| Exercise objective |
List each line of the data that holds the string "output", please.
§
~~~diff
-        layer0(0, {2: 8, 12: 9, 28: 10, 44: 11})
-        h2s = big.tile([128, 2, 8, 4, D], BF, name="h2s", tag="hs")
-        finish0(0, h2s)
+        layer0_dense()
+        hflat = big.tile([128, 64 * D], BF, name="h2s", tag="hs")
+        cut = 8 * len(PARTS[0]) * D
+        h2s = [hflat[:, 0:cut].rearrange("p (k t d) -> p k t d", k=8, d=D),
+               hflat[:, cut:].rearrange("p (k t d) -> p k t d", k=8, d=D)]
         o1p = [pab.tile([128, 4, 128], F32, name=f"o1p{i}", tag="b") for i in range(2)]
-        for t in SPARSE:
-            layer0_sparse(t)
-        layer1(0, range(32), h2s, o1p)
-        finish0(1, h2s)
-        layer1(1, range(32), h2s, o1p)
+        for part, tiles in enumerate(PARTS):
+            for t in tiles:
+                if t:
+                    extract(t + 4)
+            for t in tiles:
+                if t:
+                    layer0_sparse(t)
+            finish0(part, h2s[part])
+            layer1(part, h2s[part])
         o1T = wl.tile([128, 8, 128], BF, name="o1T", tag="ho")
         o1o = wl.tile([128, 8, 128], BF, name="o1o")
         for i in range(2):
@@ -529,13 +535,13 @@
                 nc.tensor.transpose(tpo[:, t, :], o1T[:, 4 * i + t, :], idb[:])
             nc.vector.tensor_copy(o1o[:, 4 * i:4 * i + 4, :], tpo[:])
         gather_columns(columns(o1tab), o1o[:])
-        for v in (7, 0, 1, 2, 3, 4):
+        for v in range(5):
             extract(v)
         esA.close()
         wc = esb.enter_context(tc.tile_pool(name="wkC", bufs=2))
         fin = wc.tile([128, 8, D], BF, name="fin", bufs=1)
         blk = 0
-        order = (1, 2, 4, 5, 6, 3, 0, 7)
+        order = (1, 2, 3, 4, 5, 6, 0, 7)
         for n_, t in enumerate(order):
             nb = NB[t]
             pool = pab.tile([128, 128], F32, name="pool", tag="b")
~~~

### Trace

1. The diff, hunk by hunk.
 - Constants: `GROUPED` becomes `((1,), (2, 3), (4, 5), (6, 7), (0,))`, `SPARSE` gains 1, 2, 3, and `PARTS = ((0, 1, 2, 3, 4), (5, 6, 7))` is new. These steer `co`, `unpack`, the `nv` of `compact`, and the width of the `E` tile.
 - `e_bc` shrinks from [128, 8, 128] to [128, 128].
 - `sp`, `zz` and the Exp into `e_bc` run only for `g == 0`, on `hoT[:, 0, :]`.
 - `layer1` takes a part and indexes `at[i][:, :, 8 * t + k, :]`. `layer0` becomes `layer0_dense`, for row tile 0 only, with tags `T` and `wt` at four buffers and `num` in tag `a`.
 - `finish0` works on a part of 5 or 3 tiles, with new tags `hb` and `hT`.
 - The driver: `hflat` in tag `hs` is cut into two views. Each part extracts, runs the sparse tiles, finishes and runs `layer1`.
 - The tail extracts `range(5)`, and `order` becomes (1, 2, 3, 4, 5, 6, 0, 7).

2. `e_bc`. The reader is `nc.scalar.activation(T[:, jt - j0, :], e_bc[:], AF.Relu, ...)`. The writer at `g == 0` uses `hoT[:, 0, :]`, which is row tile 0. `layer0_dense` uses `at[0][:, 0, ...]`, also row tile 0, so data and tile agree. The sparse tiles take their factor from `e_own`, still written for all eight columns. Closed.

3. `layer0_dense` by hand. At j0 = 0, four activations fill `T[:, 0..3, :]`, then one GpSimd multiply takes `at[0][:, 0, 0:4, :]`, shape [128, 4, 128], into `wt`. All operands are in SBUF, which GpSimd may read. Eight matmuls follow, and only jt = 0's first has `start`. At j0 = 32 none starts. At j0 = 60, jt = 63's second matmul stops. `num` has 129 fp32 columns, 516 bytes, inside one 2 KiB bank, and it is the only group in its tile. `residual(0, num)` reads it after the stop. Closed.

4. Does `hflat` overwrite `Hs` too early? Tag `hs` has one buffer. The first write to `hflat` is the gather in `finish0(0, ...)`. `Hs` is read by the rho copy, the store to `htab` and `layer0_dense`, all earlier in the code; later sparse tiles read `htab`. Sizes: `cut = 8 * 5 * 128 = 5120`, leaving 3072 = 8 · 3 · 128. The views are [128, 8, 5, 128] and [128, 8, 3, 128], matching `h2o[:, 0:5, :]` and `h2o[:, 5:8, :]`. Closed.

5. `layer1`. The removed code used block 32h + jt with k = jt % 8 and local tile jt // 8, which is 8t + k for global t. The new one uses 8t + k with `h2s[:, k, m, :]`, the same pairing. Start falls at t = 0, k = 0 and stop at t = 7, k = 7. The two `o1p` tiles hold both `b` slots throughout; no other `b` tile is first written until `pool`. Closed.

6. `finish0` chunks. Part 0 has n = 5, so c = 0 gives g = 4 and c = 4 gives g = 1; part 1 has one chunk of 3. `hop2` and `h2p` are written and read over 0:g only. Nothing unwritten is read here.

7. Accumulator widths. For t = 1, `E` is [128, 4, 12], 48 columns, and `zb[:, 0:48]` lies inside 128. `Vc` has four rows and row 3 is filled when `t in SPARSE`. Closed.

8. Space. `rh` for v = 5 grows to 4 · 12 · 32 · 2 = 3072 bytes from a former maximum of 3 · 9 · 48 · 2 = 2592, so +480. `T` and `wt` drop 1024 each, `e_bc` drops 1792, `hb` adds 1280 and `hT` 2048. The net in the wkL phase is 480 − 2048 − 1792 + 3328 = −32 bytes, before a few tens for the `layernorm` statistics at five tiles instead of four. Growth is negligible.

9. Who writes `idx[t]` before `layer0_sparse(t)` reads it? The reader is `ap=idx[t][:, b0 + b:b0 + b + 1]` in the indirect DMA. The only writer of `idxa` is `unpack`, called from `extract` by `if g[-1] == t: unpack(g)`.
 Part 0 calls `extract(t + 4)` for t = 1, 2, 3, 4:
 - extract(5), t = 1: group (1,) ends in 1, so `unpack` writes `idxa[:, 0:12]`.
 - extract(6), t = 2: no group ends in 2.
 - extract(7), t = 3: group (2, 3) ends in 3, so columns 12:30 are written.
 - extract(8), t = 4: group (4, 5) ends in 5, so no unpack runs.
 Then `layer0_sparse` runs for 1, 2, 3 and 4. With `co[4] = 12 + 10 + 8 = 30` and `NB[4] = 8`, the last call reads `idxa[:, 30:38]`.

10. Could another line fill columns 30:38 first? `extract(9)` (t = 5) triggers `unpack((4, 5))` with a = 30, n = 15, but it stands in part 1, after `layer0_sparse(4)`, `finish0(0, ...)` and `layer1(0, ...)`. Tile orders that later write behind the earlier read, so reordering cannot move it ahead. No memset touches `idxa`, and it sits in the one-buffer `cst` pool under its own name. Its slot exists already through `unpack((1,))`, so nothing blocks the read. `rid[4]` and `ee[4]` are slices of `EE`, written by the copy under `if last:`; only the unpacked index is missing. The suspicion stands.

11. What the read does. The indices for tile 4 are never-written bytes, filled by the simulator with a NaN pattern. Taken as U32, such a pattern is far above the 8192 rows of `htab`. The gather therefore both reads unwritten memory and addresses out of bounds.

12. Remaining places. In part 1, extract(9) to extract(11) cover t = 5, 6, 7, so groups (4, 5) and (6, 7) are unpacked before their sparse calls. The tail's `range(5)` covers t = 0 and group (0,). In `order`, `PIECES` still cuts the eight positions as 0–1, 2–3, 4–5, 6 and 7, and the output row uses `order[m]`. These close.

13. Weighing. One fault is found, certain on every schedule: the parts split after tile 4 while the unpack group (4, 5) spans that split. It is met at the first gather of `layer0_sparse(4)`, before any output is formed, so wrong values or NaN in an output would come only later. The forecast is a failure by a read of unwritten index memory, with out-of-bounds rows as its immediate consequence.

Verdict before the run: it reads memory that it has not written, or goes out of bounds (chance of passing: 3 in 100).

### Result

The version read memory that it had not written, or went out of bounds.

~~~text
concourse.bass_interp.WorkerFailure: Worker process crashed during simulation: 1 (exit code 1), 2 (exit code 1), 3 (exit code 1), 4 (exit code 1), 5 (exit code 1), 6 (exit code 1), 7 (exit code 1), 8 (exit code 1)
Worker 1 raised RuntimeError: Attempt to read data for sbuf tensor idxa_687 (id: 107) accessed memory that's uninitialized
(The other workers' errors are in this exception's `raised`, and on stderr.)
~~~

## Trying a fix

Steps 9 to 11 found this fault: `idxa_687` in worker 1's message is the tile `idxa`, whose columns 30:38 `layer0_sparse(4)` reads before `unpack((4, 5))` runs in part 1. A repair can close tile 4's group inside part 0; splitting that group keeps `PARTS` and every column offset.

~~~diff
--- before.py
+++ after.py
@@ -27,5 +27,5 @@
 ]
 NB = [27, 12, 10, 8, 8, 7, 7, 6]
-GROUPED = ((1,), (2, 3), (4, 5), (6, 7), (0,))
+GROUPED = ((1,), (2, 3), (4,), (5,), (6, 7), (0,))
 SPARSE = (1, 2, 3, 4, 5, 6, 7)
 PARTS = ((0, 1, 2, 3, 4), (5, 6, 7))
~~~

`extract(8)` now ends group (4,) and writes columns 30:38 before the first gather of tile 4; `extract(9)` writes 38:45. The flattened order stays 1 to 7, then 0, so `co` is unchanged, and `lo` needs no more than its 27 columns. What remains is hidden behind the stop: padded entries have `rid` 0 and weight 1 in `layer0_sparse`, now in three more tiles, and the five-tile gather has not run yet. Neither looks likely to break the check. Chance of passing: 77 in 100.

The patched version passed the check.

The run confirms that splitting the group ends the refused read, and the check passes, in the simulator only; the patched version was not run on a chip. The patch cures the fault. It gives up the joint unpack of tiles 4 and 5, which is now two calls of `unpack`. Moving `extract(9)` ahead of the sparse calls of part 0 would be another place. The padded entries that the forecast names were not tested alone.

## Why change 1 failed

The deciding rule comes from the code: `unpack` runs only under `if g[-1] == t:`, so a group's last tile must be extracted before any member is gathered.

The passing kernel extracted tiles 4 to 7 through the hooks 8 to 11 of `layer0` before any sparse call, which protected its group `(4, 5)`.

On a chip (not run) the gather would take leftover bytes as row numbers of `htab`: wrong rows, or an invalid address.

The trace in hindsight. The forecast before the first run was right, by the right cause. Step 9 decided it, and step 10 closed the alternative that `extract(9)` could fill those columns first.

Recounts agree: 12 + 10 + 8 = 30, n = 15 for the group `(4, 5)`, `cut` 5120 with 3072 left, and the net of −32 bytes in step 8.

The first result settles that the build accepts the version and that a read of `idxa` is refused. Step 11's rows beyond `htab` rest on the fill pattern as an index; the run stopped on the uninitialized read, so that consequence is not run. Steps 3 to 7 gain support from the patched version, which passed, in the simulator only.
§
| Answer section |
12. Remaining places. In part 1, extract(9) to extract(11) cover t = 5, 6, 7, so groups (4, 5) and (6, 7) are unpacked before their sparse calls. The tail's `range(5)` covers t = 0 and group (0,). In `order`, `PIECES` still cuts the eight positions as 0–1, 2–3, 4–5, 6 and 7, and the output row uses `order[m]`. These close.
13. Weighing. One fault is found, certain on every schedule: the parts split after tile 4 while the unpack group (4, 5) spans that split. It is met at the first gather of `layer0_sparse(4)`, before any output is formed, so wrong values or NaN in an output would come only later. The forecast is a failure by a read of unwritten index memory, with out-of-bounds rows as its immediate consequence.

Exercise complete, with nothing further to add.